А друзья? Один не вылазит из колонии, а другой состоит на учете в детской комнате милиции. Все они читали рассказ «Убийца не брезгует душить полотенцем». К сожалению, они не поняли до конца глубину и сущность моего творчества.
- Так вот, - продолжал редактор. – Все здесь о’кей с точки зрения описания. Но вынужден в очередной раз констатировать, что изложение событий на пятистах двадцати страницах – многовато для газеты…

И только теперь я понял причину его прежних сомнений.
- Да на счет этого не беспокойтесь, - успокоил я его. – Это только первая часть. Продолжение рассказа в четырех томах. Завтра утром принесу три остальных! Вот там – полный кайф! Сплошные трупы, приведения и гробы…

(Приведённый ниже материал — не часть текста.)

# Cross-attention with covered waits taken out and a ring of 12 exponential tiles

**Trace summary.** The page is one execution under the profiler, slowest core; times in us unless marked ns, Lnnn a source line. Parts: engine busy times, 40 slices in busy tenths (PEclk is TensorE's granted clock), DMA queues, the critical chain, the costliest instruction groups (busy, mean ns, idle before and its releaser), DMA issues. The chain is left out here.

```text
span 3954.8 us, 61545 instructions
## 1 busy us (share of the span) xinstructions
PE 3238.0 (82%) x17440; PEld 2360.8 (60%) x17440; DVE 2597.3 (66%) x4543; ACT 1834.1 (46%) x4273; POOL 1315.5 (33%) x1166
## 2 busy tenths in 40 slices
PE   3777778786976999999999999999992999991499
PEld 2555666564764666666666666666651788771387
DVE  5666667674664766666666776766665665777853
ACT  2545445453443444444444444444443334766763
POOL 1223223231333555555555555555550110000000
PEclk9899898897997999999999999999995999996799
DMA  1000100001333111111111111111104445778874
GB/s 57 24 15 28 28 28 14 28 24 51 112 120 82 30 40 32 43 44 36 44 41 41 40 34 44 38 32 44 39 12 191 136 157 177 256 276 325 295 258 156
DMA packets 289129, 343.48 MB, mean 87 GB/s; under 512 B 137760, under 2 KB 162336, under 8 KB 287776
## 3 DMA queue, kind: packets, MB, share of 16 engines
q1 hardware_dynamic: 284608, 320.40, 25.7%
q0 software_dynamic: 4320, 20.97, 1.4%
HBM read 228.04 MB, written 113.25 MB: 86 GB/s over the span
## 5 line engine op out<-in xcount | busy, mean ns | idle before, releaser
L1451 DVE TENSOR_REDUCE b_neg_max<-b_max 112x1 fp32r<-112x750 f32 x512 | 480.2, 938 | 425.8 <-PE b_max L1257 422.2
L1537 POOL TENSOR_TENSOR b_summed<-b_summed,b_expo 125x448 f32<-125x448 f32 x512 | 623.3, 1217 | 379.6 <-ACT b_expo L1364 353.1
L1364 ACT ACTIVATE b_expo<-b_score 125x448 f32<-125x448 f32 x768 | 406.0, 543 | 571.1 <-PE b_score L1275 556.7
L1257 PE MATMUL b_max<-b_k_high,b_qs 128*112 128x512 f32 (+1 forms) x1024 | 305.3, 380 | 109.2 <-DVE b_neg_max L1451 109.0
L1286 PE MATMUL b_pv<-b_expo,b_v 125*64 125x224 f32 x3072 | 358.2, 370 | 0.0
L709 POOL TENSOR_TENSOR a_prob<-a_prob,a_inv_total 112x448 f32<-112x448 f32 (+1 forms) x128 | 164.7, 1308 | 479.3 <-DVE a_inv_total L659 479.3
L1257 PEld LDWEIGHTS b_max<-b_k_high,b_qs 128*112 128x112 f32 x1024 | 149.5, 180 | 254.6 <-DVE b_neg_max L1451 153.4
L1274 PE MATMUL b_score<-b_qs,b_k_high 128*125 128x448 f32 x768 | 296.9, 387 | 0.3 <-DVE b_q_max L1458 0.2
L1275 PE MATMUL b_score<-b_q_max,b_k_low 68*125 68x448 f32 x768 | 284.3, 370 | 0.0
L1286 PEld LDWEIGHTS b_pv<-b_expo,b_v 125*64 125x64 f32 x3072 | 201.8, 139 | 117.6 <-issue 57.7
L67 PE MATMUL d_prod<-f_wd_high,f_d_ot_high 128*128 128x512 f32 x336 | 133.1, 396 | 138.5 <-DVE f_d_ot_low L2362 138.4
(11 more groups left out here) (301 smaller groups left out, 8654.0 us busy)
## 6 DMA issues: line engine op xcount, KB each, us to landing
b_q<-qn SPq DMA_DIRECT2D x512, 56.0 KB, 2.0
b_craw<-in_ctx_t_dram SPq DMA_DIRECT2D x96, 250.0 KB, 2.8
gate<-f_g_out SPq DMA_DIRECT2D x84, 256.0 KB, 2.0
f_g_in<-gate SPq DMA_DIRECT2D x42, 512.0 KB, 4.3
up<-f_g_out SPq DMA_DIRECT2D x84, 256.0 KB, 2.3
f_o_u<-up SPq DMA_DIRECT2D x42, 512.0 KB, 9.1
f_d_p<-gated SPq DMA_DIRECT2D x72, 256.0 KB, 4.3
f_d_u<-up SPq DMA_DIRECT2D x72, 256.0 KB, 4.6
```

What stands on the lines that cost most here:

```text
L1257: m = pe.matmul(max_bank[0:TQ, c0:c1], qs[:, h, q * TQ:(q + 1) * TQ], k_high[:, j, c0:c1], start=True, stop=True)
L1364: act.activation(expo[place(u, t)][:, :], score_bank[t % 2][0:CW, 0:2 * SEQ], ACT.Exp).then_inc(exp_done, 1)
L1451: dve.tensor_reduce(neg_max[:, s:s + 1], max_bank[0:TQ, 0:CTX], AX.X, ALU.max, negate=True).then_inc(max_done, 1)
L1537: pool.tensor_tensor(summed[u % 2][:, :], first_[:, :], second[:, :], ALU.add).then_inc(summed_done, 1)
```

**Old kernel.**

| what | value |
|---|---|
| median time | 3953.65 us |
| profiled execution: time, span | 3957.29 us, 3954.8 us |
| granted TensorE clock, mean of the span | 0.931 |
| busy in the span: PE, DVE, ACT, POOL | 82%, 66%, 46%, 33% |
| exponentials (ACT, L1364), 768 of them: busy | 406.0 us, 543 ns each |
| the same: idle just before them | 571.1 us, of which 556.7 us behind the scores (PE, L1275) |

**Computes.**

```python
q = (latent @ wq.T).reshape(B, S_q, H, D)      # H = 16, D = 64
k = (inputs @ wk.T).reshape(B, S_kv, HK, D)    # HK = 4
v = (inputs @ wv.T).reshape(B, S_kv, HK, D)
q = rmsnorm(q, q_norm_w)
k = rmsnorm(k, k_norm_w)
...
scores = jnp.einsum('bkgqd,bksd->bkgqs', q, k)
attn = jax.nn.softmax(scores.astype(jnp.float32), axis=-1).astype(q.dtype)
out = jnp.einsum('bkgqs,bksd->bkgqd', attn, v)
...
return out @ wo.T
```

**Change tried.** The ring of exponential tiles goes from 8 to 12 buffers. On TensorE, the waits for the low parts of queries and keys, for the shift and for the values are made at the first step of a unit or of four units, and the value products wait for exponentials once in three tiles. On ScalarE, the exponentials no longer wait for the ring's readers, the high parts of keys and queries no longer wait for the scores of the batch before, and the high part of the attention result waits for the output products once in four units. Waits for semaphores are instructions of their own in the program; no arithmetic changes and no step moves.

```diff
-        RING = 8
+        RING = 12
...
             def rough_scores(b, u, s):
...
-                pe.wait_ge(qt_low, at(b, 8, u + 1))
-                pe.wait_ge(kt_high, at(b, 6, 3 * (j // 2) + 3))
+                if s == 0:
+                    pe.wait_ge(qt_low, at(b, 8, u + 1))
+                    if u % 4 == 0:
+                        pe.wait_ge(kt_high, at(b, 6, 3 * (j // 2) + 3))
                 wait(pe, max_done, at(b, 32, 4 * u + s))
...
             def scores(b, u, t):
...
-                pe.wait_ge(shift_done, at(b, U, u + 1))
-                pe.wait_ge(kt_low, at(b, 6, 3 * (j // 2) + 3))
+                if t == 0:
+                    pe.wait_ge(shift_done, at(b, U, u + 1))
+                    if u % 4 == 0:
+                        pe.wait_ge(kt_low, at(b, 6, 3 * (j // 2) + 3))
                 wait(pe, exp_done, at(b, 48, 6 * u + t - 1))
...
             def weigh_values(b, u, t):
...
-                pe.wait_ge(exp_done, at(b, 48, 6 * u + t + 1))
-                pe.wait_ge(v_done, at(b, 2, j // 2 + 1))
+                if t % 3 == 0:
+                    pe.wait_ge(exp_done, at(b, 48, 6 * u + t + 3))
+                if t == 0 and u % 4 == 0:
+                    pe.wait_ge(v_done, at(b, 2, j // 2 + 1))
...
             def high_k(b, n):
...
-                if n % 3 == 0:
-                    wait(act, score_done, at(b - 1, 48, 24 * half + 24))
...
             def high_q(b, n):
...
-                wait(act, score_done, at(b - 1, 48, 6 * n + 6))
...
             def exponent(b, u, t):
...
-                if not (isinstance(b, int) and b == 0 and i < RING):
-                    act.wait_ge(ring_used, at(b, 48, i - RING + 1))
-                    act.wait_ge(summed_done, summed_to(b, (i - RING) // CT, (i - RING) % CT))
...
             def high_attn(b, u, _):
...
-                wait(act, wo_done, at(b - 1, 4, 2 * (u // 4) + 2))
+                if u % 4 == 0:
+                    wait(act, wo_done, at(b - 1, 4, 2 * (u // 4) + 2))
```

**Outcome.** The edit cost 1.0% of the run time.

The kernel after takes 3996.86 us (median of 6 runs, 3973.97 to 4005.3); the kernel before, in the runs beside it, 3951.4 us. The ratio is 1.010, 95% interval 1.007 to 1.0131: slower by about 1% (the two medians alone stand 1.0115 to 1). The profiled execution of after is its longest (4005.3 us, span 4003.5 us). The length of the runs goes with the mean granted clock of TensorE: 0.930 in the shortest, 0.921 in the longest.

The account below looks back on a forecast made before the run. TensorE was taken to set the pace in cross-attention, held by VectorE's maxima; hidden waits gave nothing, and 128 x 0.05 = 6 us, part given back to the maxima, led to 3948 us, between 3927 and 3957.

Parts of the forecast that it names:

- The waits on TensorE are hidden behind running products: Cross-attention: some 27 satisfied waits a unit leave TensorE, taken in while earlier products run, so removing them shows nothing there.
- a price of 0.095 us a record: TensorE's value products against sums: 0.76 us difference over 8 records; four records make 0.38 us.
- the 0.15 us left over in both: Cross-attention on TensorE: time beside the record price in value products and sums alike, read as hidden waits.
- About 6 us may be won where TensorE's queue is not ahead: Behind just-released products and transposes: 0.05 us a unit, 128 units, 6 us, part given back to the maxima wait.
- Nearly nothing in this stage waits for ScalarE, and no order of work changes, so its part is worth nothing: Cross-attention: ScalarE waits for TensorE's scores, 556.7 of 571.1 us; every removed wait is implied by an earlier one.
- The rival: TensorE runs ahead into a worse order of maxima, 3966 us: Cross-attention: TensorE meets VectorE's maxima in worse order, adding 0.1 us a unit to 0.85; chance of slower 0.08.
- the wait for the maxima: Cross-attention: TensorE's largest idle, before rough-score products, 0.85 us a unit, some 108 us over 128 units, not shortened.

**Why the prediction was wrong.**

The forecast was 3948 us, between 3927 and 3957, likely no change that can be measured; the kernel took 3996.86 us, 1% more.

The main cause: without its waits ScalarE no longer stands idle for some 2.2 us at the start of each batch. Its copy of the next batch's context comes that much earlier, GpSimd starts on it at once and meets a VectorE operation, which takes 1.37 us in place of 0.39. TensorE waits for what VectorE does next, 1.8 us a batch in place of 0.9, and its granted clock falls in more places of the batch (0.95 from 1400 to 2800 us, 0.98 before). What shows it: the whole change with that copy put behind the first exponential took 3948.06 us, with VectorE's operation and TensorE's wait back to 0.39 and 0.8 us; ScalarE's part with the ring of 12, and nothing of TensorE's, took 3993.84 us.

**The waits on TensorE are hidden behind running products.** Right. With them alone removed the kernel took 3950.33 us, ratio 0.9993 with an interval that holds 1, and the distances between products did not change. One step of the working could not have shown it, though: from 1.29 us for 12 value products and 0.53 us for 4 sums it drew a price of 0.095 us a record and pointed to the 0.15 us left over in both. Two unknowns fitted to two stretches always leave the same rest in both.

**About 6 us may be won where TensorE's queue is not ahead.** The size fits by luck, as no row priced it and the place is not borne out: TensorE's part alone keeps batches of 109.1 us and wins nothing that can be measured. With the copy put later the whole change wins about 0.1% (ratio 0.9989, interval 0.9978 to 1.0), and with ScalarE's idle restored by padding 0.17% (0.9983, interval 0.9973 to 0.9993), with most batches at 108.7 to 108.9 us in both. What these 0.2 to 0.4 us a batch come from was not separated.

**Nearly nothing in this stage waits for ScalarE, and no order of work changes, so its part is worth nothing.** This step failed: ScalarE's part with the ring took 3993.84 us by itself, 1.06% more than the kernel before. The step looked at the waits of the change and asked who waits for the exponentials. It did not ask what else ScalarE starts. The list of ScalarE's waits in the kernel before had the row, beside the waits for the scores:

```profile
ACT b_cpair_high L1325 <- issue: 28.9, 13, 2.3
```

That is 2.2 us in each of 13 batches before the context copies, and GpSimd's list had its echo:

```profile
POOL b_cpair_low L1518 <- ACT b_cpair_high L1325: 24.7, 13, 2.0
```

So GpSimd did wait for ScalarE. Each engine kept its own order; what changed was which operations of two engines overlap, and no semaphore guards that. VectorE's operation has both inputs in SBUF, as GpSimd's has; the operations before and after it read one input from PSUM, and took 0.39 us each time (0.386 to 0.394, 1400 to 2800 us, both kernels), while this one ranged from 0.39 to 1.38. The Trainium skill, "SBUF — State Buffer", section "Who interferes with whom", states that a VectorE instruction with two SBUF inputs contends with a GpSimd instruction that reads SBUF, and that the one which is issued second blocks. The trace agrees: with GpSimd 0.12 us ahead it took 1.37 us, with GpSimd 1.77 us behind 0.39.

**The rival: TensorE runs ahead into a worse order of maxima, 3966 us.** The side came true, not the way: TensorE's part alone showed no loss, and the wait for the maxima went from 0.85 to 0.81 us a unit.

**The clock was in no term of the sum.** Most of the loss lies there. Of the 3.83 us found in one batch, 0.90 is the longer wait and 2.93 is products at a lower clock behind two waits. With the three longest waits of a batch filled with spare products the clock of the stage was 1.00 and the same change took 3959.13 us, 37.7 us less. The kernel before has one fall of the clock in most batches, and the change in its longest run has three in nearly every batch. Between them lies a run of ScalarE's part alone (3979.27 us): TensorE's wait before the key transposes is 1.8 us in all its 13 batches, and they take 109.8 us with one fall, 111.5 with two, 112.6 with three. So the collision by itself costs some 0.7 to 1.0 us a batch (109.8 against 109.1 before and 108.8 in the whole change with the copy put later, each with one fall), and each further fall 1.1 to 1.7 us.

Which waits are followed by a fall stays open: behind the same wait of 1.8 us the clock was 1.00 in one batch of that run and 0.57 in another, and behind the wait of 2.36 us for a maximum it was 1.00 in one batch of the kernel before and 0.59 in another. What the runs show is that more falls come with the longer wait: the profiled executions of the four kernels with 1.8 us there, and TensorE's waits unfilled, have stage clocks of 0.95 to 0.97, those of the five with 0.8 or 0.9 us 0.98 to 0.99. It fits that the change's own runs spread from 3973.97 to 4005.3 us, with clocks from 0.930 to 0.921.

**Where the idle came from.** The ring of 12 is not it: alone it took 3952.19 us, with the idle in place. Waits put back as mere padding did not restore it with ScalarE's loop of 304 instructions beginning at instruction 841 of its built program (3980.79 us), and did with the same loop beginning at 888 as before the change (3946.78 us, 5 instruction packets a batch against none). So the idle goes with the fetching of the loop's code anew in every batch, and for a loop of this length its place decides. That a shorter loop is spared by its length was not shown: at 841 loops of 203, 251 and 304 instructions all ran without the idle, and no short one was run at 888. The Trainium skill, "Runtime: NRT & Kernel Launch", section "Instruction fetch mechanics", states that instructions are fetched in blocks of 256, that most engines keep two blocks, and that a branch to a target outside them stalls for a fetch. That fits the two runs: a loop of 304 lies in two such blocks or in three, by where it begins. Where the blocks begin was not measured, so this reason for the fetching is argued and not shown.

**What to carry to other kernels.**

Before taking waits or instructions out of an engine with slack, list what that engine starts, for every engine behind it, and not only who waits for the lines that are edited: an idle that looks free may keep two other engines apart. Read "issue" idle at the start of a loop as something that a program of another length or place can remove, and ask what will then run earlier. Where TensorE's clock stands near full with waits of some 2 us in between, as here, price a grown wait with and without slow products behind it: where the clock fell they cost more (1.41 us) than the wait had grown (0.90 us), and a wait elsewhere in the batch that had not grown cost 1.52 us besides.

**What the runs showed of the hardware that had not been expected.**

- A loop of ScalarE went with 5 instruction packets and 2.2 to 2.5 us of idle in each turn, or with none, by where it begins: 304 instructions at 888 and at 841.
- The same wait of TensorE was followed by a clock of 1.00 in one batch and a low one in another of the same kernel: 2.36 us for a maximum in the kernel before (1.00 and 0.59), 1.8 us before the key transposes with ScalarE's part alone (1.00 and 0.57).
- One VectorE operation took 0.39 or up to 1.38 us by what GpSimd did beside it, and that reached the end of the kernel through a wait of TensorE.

Редактор как-то осоловело посмотрел на меня и, не сказав ни слова, упал в обморок. Все припасенные мной средства к разуму его не вернули.
«Жидкий человек», - подумал я и вышел из кабинета. При виде меня многие журналисты кинулись из редакции, а я печально смотрел им вслед. Конечно, после встречи со мной их часто вызывали то в больницу, то в милицию, то в вытрезвитель.

Куда бы пойти? В других редакциях многие сотрудники не вернулись на рабочие места, находясь, кто где. И тут я вспомнил, что редактором пионерского журнала назначен летчик-испытатель, в прошлом кандидат в отряд космонавтов.

Поспешил туда.
«Этот привык к перегрузкам, должен выдержать», - подумал я и решительно вошел в кабинет.